* [ACTION ITEM]:
Take from the listing each line that has the string "SBUF".
MATERIALS PROVIDED section start
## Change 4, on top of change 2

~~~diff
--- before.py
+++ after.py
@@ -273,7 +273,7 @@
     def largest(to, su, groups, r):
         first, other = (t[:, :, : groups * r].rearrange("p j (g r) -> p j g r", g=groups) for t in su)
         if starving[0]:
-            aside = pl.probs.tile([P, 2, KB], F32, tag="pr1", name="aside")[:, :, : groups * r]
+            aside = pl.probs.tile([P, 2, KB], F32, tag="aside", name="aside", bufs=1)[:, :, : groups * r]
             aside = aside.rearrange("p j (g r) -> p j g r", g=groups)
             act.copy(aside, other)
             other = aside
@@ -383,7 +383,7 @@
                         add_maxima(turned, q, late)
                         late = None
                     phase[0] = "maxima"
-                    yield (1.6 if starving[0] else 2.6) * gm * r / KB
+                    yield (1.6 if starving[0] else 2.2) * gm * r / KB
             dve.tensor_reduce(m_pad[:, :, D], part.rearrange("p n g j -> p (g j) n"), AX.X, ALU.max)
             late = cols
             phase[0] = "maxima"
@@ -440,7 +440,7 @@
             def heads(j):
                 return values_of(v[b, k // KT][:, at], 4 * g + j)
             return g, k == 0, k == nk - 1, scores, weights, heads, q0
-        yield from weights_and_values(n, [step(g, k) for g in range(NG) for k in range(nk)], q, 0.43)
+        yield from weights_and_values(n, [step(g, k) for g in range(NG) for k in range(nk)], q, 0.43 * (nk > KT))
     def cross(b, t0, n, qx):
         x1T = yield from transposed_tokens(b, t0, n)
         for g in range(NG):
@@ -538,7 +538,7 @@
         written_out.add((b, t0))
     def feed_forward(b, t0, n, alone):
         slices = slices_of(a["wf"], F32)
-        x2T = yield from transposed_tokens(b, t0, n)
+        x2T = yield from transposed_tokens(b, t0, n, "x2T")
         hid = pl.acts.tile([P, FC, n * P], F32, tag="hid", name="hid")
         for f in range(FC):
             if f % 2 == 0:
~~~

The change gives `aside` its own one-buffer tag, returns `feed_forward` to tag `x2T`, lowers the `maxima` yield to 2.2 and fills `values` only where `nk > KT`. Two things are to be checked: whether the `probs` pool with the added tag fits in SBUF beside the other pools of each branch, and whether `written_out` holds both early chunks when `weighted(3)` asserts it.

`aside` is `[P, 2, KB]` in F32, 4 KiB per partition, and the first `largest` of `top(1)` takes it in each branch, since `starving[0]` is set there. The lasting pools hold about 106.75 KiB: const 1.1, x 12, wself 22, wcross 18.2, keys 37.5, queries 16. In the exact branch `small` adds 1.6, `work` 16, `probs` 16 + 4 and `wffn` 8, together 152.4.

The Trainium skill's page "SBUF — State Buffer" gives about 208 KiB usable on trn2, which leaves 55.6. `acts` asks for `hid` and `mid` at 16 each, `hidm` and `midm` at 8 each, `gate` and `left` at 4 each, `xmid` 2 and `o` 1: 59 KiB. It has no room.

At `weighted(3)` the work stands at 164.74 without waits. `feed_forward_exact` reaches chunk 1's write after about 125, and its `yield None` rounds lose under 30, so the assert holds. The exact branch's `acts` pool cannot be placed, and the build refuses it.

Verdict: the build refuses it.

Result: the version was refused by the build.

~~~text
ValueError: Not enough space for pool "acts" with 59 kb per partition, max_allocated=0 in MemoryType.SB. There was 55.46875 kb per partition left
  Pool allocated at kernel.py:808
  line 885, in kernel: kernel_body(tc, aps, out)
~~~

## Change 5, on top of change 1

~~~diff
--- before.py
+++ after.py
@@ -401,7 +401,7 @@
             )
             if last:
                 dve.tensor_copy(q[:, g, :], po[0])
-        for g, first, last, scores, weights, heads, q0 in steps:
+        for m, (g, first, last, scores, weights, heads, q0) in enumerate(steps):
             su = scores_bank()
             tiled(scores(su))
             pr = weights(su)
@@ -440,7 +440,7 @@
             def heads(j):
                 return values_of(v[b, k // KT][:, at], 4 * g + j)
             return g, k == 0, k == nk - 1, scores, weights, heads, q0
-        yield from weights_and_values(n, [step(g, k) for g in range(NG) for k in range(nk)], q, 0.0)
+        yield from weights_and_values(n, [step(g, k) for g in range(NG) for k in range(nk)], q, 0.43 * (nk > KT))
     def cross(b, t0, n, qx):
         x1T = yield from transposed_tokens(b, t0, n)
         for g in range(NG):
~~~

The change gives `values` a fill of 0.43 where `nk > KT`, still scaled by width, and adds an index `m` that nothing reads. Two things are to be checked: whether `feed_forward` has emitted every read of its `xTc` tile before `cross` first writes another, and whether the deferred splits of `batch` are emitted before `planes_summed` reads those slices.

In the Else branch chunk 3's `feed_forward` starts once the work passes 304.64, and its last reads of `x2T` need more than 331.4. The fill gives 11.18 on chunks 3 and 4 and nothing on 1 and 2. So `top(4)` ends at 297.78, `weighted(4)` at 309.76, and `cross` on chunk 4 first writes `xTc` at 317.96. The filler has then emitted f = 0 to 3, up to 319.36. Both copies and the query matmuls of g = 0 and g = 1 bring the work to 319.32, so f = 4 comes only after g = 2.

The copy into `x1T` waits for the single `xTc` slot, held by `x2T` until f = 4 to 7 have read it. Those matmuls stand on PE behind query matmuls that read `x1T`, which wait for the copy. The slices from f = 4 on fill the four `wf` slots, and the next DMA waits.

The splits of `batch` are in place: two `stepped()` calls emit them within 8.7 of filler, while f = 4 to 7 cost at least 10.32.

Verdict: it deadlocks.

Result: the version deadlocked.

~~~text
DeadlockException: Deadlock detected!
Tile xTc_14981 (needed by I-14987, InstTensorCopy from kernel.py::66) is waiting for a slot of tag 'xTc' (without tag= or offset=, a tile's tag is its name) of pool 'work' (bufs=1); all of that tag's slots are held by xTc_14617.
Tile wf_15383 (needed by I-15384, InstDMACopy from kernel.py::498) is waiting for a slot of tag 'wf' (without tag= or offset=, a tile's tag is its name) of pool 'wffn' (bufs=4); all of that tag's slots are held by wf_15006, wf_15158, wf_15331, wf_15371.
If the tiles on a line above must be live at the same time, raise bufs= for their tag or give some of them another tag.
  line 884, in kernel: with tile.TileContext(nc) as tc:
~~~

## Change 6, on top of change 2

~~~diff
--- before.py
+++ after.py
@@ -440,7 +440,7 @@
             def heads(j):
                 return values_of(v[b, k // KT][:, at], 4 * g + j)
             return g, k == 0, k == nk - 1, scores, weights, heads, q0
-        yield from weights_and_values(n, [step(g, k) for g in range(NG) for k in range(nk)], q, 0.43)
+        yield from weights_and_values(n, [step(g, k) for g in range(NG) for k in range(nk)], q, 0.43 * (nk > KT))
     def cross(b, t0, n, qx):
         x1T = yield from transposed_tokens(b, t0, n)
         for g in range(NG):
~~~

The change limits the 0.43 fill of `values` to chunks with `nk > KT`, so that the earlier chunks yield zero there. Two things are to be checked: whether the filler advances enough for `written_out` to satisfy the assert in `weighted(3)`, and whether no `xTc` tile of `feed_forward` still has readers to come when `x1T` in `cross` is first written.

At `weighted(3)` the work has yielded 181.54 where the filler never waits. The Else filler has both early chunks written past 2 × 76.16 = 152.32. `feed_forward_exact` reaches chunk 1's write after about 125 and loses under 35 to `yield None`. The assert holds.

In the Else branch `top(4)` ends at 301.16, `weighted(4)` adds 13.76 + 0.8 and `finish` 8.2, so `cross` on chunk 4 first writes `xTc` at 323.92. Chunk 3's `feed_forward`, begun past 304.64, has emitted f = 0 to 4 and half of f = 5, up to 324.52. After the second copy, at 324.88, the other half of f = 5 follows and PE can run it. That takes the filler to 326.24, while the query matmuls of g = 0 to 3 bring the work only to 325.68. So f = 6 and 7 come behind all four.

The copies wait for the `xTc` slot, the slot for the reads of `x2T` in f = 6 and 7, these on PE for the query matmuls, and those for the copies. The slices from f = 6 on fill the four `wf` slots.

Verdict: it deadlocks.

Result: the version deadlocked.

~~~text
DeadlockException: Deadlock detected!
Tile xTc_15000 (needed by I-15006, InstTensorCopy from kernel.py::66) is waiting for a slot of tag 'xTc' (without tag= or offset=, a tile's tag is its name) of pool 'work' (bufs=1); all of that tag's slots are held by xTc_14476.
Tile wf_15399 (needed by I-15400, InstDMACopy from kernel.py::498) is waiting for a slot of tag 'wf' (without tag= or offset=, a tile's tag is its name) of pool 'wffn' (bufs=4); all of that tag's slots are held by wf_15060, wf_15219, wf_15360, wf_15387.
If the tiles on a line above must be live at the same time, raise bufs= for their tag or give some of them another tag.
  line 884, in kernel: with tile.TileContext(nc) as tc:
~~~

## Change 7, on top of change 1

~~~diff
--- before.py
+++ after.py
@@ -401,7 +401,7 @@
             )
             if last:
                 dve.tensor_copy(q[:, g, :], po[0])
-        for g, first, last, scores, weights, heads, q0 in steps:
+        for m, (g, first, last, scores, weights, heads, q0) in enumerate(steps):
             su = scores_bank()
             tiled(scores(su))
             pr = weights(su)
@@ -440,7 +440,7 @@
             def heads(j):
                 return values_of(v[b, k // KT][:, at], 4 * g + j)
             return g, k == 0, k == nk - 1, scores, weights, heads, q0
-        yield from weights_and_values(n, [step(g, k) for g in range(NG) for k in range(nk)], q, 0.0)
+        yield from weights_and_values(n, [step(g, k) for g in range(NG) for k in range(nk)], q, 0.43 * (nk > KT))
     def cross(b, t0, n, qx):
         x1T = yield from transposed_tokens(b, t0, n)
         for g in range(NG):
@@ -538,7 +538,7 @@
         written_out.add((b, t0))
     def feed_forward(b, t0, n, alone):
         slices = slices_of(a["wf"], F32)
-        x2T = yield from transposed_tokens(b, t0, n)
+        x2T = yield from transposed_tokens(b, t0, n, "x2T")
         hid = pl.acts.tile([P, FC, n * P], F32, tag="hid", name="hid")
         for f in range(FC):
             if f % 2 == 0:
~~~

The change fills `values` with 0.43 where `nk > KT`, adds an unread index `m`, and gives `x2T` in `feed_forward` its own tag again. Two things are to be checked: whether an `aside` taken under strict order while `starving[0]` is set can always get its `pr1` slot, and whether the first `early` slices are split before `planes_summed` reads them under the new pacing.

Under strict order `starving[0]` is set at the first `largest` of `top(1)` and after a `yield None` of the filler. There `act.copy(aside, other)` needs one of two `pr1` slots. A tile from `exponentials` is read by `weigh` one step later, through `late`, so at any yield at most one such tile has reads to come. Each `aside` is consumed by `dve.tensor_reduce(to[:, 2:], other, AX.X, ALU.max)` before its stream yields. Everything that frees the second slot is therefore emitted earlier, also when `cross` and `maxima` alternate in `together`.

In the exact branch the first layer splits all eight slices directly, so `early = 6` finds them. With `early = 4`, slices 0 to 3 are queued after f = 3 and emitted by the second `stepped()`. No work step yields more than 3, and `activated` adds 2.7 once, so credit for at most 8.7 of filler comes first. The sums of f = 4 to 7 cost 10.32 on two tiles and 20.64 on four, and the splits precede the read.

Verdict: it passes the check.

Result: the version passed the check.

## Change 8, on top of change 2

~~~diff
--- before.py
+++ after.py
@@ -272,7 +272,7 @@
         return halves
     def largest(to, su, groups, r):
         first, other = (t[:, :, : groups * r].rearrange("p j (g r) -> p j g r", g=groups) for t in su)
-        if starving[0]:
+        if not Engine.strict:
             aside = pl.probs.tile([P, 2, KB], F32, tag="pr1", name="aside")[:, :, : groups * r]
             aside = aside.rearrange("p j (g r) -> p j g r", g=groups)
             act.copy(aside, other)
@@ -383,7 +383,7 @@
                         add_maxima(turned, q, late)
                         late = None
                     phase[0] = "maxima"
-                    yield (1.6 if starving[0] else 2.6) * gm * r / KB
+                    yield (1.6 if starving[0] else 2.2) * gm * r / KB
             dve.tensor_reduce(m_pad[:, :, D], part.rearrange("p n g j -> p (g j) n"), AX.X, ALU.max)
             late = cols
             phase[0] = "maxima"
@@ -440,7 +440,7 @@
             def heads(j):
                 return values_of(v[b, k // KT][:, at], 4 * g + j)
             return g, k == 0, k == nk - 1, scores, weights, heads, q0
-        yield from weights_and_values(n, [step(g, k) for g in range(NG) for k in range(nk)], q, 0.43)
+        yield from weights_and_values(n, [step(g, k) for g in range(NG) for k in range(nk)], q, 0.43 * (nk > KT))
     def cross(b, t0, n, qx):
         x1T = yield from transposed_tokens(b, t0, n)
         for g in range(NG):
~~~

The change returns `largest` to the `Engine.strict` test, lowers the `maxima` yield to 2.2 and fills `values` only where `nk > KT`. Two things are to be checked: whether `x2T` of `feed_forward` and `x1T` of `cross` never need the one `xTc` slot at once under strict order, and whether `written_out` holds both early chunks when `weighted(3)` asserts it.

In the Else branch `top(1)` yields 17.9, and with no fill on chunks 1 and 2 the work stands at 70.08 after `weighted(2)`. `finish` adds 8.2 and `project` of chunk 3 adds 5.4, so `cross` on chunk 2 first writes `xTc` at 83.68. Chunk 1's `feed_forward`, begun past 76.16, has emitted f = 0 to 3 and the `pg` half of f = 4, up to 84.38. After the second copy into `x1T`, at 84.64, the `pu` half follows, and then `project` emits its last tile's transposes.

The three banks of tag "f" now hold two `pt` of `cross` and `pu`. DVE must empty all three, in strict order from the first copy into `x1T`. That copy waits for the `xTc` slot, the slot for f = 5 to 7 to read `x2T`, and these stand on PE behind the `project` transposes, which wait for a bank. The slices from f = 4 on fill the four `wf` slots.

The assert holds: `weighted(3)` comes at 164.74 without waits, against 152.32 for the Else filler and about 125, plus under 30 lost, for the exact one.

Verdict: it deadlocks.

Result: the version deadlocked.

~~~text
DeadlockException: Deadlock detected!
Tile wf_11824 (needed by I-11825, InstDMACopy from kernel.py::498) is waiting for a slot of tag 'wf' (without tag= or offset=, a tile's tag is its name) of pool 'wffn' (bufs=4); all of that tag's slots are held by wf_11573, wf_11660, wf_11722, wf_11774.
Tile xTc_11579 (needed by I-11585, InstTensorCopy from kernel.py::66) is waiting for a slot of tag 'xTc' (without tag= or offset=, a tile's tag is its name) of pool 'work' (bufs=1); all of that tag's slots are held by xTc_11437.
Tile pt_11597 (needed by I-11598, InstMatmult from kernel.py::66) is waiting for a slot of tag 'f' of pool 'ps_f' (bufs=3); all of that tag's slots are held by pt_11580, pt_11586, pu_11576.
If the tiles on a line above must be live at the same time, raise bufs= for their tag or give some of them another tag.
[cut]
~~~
MATERIALS PROVIDED section end
* [ANSWER BOX]:
The change gives `aside` its own one-buffer tag, returns `feed_forward` to tag `x2T`, lowers the `maxima` yield to 2.2 and fills `values` only where `nk > KT`. Two things are to be checked: whether the `probs` pool with the added tag fits in SBUF beside the other pools of each branch, and whether `written_out` holds both early chunks when `weighted(3)` asserts it.
The Trainium skill's page "SBUF — State Buffer" gives about 208 KiB usable on trn2, which leaves 55.6. `acts` asks for `hid` and `mid` at 16 each, `hidm` and `midm` at 8 each, `gate` and `left` at 4 each, `xmid` 2 and `o` 1: 59 KiB. It has no room.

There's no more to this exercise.